In fact, FAIRopolis is what makes Melt! more than your average music festival. It’s a little area towards the end of the camping site where you can recover from nights out in the shade, or stopping by the various NGOs onsite. There’s also a small stage, where you can participate in yoga, do some life drawing, or listen to various panels. They range from being sober to music as a form of structural change. 

Melt! has always been really good at balancing techno, underground electronic, and indie music, and this year was no exception. Held at Ferropolis, an open-air museum of industrial machines, there’s eleven stages for festivalgoers to revel in. The curfews are blissfully liberal at Melt!, meaning you can party all the way to 5am, ensuring a weekend of debauchery. 

This year, they’ve removed the main stage, and this means you can get a really good view of your favourite artists whilst still getting that quintessential festival feeling of bodies, sweat, and heat. Near every stage is a bar, so you’re never in fear of becoming too dehydrated. We’ve broken down what’s on offer at each stage based on size: 

Gremmin Beach (or, as I kept mistakenly calling it, Gremlin Beach) had the largest capacity for crowds. It was amazing to sink your toes into the sand and rave to Jamie XX or get lost in the oceanic sounds of Caroline Polachek. We also caught Kamaal Williams’ mind-bending set of improv jazz fusion, and Goldlink’s brief mosh-pit. There’s also this incredible area overlooking Gremmin Beach that has pillows, for a more relaxed viewing of the stage. 

Ping Pong stage is a huge circle which you can stand around, and seemed to host a lot of the alternative electronic acts. You’ll get incredible sets from Peggy Gou and Overmono, but also big drag sets such as The House Of, or a ball hosted by Mother Ambrosia Gucci. The Roller Disco is also super fun – it’s a massive roller-skating rink, and everyone can dance inside to other techno acts. I found the acts that embraced its unconventional setting worked better - Malugi and Marlon Hofffstadt’s mix of goofy techno was utterly joyful; DJ Heartstring’s more conventional techno paled in comparison.  

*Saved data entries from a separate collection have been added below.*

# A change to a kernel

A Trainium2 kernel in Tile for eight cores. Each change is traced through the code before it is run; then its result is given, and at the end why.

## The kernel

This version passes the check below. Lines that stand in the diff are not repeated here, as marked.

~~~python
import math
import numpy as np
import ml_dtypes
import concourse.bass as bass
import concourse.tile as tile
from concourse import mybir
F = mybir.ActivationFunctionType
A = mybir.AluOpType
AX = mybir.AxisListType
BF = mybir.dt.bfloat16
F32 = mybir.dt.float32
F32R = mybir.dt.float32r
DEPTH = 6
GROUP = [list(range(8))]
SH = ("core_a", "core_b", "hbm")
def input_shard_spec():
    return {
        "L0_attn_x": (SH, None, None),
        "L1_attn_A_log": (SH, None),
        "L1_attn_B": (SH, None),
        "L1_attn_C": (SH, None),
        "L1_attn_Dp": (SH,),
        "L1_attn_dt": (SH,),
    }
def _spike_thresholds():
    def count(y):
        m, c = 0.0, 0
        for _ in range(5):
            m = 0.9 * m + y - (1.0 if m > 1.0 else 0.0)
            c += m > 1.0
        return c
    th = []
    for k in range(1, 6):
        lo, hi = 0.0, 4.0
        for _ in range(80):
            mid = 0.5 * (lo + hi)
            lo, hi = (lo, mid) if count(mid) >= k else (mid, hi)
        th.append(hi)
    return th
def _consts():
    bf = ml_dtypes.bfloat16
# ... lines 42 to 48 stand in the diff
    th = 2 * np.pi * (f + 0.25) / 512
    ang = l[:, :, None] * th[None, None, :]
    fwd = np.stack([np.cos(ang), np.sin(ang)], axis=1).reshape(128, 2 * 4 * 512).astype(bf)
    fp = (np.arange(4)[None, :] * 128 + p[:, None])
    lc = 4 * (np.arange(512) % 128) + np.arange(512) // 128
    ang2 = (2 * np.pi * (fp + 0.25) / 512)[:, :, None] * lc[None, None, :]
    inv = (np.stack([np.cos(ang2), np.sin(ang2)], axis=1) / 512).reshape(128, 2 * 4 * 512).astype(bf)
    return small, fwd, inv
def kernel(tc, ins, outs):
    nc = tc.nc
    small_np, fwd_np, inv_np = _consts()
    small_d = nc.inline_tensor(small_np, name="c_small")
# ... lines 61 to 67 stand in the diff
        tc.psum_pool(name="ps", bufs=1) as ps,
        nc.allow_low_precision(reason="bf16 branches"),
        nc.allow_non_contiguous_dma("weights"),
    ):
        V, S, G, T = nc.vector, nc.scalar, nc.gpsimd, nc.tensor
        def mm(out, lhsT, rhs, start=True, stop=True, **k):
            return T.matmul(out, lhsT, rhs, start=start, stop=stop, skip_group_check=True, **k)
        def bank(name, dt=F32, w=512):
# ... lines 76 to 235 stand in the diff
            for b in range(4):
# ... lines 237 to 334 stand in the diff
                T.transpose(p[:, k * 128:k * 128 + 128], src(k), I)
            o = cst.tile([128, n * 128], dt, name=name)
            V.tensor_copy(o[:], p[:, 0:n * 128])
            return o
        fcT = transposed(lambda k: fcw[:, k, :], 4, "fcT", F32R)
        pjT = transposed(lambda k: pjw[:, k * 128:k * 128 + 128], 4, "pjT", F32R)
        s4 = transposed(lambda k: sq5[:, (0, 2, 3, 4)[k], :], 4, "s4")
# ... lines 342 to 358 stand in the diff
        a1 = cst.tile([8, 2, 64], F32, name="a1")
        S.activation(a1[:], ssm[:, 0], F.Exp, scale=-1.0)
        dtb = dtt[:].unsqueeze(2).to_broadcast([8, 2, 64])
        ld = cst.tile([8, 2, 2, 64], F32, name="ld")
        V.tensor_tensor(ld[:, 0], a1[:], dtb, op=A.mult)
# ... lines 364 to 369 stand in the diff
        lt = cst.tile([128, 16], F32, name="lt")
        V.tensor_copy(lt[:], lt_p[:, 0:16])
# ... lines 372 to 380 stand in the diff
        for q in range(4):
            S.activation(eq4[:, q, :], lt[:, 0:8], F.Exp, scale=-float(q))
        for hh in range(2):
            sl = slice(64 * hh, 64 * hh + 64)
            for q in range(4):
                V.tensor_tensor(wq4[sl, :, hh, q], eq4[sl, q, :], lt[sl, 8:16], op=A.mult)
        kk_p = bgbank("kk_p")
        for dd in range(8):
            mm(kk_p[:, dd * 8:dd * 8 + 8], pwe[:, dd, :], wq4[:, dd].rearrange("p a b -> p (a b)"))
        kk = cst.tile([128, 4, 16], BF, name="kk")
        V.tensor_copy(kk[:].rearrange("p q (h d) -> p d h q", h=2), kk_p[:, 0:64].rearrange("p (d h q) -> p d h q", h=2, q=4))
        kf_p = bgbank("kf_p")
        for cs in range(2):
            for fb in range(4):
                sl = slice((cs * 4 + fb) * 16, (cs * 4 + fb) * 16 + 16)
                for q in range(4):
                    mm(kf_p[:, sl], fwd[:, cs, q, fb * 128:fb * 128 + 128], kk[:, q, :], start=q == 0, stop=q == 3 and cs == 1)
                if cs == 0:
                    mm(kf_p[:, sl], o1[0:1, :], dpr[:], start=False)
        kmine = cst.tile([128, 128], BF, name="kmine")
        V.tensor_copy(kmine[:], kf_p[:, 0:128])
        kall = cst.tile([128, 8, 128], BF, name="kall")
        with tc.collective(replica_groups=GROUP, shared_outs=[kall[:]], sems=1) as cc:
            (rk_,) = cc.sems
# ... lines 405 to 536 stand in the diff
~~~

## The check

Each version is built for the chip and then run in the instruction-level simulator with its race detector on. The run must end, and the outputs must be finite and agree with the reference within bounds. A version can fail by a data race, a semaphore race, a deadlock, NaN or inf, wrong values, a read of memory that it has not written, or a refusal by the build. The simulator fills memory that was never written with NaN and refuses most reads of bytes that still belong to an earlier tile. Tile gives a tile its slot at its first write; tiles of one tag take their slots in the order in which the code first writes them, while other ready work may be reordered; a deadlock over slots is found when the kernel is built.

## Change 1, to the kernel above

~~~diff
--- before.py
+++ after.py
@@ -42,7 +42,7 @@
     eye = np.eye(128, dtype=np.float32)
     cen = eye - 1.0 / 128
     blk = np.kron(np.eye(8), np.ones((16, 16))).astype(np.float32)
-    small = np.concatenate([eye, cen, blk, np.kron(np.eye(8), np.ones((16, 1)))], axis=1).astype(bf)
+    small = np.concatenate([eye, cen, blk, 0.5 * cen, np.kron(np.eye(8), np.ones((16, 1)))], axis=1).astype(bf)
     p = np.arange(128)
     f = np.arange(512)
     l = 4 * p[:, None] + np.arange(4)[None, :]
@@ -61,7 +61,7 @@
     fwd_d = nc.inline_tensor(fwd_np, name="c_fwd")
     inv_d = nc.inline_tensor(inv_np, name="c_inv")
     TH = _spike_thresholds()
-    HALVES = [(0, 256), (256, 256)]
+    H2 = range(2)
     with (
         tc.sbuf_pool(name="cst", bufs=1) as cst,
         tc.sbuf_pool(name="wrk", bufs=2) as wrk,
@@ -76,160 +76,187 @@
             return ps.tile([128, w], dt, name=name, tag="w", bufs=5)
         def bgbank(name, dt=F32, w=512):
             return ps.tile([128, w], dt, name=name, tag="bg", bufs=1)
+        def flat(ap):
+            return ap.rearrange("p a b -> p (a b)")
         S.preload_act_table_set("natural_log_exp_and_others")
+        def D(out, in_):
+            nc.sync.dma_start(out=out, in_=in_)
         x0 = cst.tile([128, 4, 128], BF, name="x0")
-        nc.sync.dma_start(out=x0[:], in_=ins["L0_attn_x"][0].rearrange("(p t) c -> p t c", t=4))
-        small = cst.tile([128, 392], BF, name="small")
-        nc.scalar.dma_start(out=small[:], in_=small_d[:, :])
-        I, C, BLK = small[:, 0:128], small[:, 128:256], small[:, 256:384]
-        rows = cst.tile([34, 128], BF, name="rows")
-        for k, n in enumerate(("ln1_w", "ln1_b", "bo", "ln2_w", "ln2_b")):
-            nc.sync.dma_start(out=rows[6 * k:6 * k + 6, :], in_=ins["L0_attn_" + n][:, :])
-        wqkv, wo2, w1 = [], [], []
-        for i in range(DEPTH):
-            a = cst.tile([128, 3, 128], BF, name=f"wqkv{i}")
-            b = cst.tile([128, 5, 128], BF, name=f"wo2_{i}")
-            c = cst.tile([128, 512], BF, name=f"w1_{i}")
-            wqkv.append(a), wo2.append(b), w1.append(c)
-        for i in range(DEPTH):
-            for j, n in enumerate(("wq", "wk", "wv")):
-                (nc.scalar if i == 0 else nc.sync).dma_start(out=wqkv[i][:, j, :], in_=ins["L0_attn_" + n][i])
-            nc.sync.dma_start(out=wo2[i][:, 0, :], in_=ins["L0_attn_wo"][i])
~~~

30kv is a smaller stage boxed in by containers, but the acts there were top quality. You could see anyone from Pabllo Vittar’s pop-forró blend, the raw punk energy of Yves Tumour, or the crisp darkwave of Boy Harsher. We also caught the PC Music Takeover that included A.G. Cook, Hannah Diamond, umru, and EASYFUN. The festival ended with Danny L Harle’s insane Harlecore experience, its giant Eurodance sounds almost overwhelming the small stage. Meanwhile, The Big Wheel features its looming namesake machine and hosted many of the other amazing techno acts – we caught Uniiqu3’s Jersey club fun (as well as a fantastic dance circle that formed). 

The Pornceptual Stage hosted movies curated by Berlin sex-positive collective, Pornceptual. Known for their parties, Pornceptual’s movies are supposed to mix queerness, art, and pornography. Some really excelled – a hilarious educational film about trans women was centred by its excellent lead actress – whilst others leaned into really gross stereotypes about Blackness and sexuality. 

Liquid Jungle seemed to be for more R&B and indie acts, such as Cassette Heads ft. Mulay and Meron. The Paper Stage was also very intimate, allowing for up-close and personal raves to acts like Yazzus and Sherelle from the now-defunct 6 Figure Gang, Yung Singh, and MC Yallah and Debmaster. 

It’s a shame that artists don’t seem to promote Melt! as much as it should be, because it’s seriously underrated as a festival. It provides way more extracurricular activities than other festivals, is committed to thinking about ways of being more sustainable, and hosts some top-notch artists for people to enjoy. You’d be hard-pressed to be disappointed by the bags of fun Melt! has on offer.